BEGIN Exercise input
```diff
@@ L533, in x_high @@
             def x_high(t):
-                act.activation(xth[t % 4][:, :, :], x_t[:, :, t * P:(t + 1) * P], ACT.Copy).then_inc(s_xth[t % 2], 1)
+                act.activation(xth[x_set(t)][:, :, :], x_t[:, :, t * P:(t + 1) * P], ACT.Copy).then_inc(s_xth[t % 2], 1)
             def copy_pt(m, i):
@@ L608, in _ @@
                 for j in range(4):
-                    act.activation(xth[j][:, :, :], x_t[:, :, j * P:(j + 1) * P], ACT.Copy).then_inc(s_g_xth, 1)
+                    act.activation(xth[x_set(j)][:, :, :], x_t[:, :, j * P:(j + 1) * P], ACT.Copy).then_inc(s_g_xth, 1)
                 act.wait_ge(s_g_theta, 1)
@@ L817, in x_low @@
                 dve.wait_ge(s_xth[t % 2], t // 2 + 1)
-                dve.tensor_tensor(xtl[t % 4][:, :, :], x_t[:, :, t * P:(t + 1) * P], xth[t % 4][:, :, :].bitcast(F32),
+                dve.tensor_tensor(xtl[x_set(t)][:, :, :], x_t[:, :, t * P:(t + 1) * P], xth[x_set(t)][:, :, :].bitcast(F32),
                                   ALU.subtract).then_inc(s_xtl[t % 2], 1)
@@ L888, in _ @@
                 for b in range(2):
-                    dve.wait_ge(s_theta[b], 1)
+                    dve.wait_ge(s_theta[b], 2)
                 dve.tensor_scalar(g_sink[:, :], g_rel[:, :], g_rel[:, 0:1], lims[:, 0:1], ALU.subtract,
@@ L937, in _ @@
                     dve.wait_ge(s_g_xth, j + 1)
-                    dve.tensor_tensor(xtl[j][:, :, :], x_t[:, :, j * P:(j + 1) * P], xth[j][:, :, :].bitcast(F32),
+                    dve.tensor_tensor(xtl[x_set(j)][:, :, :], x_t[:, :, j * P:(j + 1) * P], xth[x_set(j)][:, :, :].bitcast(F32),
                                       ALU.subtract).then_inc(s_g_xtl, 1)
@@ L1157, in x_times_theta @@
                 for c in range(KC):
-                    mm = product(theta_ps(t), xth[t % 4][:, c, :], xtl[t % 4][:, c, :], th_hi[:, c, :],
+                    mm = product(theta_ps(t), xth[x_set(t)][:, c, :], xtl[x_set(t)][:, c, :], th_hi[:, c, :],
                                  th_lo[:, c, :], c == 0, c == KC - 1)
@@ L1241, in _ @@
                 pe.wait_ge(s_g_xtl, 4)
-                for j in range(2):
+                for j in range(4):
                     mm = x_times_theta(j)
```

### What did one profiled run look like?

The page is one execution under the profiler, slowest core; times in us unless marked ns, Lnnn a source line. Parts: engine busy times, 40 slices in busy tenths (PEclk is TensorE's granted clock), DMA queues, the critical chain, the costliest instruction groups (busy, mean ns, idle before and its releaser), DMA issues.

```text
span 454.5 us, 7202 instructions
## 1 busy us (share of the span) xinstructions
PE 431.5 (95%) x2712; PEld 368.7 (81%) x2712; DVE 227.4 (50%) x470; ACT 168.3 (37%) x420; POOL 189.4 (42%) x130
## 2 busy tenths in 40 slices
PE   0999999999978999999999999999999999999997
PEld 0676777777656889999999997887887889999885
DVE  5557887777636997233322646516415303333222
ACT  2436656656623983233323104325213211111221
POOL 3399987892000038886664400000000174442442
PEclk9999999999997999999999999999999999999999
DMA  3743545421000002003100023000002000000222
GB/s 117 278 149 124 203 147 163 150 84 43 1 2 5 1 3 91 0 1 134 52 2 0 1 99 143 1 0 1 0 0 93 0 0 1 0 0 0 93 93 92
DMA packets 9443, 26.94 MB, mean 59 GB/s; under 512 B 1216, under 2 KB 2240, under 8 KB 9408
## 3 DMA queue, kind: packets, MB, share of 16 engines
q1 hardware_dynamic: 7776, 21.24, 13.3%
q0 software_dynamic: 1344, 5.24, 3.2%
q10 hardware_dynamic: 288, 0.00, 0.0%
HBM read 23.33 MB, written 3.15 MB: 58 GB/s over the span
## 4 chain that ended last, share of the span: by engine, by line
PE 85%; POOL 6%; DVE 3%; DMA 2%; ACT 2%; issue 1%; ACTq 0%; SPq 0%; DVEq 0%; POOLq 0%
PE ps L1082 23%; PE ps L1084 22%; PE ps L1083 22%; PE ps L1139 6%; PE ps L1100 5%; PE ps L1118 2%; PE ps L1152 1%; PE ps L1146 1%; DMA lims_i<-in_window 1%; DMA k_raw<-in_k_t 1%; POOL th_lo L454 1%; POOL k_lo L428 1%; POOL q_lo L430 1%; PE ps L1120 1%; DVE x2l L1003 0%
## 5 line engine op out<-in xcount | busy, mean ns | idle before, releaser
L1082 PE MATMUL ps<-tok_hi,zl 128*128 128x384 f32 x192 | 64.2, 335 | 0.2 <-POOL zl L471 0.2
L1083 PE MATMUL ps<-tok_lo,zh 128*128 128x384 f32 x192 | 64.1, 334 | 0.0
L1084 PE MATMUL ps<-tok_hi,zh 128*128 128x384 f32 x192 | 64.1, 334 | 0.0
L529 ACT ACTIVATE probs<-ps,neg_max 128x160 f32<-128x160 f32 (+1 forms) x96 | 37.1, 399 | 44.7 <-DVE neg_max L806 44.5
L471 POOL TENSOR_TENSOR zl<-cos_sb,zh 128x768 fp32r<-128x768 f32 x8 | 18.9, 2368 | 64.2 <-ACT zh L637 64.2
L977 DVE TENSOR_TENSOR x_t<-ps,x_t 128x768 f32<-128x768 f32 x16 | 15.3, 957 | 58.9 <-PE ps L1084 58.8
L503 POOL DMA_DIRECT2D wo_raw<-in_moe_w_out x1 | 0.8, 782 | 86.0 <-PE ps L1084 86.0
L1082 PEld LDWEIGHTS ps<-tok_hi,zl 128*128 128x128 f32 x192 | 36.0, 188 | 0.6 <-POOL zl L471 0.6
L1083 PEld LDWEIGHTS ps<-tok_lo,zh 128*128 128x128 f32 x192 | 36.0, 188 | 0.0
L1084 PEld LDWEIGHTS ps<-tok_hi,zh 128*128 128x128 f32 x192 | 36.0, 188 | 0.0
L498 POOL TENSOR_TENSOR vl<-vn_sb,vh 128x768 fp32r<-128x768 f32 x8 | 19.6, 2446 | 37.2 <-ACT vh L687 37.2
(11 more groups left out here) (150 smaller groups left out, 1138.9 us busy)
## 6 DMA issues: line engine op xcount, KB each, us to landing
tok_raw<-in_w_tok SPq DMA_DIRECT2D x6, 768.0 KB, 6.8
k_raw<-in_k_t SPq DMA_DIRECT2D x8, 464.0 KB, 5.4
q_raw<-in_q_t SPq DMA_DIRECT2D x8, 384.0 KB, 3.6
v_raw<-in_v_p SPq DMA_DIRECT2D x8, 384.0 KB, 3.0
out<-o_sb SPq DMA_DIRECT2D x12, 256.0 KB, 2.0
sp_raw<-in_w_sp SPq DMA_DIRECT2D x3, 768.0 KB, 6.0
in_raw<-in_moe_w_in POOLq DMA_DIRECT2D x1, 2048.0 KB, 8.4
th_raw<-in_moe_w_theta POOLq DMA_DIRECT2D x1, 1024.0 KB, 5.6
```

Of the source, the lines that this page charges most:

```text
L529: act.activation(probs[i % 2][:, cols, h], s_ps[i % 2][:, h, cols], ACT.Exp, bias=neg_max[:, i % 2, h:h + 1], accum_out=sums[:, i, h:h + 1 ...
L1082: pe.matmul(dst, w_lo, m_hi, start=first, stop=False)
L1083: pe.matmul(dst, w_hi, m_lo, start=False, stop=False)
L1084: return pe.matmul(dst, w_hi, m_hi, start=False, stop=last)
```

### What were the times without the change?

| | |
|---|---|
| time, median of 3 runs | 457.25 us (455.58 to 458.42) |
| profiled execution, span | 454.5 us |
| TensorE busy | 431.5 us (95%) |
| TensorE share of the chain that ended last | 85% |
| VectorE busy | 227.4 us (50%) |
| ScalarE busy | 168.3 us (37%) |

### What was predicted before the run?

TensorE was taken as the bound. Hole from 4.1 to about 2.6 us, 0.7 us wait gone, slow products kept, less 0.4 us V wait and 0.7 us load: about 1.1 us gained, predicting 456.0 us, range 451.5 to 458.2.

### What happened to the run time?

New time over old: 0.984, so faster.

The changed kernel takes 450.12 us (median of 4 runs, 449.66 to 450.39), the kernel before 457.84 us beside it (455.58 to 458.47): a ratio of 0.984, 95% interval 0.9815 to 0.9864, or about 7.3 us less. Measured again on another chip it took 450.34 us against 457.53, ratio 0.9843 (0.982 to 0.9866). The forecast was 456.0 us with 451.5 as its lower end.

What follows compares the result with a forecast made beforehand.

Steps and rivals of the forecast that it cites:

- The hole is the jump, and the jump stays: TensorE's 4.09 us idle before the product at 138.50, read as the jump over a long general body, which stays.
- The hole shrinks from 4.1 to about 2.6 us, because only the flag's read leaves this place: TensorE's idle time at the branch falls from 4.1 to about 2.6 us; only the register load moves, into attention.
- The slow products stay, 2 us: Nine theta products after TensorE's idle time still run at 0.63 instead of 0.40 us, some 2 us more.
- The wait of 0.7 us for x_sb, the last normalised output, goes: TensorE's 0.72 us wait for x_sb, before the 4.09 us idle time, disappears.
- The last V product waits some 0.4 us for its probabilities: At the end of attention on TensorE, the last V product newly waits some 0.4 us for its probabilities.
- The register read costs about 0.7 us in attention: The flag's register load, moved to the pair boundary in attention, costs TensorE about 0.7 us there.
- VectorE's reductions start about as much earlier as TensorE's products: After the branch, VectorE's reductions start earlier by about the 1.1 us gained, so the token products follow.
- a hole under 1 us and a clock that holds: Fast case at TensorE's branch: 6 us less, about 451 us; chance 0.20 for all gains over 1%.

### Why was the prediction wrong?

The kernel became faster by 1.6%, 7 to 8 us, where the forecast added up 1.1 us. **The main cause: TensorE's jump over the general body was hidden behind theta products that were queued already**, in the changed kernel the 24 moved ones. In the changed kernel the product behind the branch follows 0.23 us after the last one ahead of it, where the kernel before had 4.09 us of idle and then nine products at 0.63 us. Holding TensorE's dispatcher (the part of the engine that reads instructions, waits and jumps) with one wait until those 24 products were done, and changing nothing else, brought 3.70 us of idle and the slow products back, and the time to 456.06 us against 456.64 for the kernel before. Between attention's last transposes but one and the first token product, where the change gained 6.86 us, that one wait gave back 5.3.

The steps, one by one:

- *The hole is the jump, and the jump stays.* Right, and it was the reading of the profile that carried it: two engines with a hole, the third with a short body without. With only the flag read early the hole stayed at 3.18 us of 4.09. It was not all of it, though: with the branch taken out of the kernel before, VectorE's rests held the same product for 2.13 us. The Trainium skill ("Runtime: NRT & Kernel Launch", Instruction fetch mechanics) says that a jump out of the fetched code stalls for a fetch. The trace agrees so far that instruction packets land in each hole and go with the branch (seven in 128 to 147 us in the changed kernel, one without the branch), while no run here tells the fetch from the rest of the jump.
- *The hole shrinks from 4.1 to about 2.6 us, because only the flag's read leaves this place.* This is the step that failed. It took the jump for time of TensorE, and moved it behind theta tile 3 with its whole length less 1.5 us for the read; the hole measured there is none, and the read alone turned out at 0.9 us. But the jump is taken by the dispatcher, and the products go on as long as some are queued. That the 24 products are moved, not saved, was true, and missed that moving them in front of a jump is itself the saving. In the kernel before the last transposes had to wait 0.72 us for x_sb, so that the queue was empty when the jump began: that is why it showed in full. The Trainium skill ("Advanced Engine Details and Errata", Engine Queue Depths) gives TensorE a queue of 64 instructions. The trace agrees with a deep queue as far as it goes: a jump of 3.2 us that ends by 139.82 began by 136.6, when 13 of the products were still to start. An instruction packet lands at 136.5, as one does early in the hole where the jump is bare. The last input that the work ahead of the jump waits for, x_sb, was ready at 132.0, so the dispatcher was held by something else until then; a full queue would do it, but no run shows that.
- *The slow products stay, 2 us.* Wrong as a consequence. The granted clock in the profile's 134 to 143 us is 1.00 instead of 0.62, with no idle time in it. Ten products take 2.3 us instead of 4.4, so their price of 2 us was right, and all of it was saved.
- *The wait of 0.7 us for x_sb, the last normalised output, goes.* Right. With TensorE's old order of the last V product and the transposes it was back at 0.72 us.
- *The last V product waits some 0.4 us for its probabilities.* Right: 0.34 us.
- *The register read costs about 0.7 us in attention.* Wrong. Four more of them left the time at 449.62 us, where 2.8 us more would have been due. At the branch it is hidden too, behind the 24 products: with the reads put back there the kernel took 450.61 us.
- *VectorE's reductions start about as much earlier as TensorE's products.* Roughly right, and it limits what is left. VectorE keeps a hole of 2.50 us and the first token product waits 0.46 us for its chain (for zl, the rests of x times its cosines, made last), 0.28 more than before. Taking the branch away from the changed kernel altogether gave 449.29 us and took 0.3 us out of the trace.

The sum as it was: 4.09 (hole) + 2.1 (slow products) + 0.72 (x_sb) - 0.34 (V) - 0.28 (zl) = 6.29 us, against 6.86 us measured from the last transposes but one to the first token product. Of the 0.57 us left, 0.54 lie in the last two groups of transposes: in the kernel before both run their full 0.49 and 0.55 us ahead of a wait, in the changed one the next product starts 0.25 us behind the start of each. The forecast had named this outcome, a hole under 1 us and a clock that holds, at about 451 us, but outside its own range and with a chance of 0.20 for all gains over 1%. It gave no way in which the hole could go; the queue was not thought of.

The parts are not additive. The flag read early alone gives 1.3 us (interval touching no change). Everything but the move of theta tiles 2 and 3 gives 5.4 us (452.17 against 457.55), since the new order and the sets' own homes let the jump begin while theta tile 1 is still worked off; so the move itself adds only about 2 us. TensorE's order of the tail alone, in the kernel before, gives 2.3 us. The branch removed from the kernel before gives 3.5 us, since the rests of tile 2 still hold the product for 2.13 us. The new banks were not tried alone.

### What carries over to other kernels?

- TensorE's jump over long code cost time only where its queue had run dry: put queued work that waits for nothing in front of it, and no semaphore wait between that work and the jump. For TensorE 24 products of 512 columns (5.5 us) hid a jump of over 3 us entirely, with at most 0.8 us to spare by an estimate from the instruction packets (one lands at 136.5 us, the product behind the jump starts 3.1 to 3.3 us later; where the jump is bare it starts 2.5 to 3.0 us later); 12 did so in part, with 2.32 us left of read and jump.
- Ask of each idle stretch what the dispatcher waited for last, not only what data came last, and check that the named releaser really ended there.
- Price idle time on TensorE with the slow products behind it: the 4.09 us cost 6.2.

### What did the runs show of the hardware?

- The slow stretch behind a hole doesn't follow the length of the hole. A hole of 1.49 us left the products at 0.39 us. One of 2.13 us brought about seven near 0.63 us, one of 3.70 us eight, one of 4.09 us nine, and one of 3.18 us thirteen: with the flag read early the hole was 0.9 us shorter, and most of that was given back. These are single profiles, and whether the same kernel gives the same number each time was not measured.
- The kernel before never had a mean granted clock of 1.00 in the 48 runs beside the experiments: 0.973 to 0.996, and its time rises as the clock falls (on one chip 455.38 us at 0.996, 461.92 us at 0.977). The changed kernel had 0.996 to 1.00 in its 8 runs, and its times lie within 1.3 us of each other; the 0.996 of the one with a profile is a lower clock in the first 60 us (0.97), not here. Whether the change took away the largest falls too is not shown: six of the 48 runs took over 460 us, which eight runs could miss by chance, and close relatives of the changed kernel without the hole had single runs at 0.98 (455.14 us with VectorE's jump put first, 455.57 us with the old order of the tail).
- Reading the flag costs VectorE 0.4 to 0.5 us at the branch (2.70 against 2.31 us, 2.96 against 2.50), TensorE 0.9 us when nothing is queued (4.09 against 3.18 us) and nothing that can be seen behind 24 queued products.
END Exercise input
All lines above from the one with "227.4 us (50%) |" to the one with "- The hole is", inclusive, should be copied exactly, and no other lines.

## Solution to this task
| VectorE busy | 227.4 us (50%) |
| ScalarE busy | 168.3 us (37%) |

### What was predicted before the run?

TensorE was taken as the bound. Hole from 4.1 to about 2.6 us, 0.7 us wait gone, slow products kept, less 0.4 us V wait and 0.7 us load: about 1.1 us gained, predicting 456.0 us, range 451.5 to 458.2.

### What happened to the run time?

New time over old: 0.984, so faster.

The changed kernel takes 450.12 us (median of 4 runs, 449.66 to 450.39), the kernel before 457.84 us beside it (455.58 to 458.47): a ratio of 0.984, 95% interval 0.9815 to 0.9864, or about 7.3 us less. Measured again on another chip it took 450.34 us against 457.53, ratio 0.9843 (0.982 to 0.9866). The forecast was 456.0 us with 451.5 as its lower end.

What follows compares the result with a forecast made beforehand.

Steps and rivals of the forecast that it cites:

- The hole is the jump, and the jump stays: TensorE's 4.09 us idle before the product at 138.50, read as the jump over a long general body, which stays.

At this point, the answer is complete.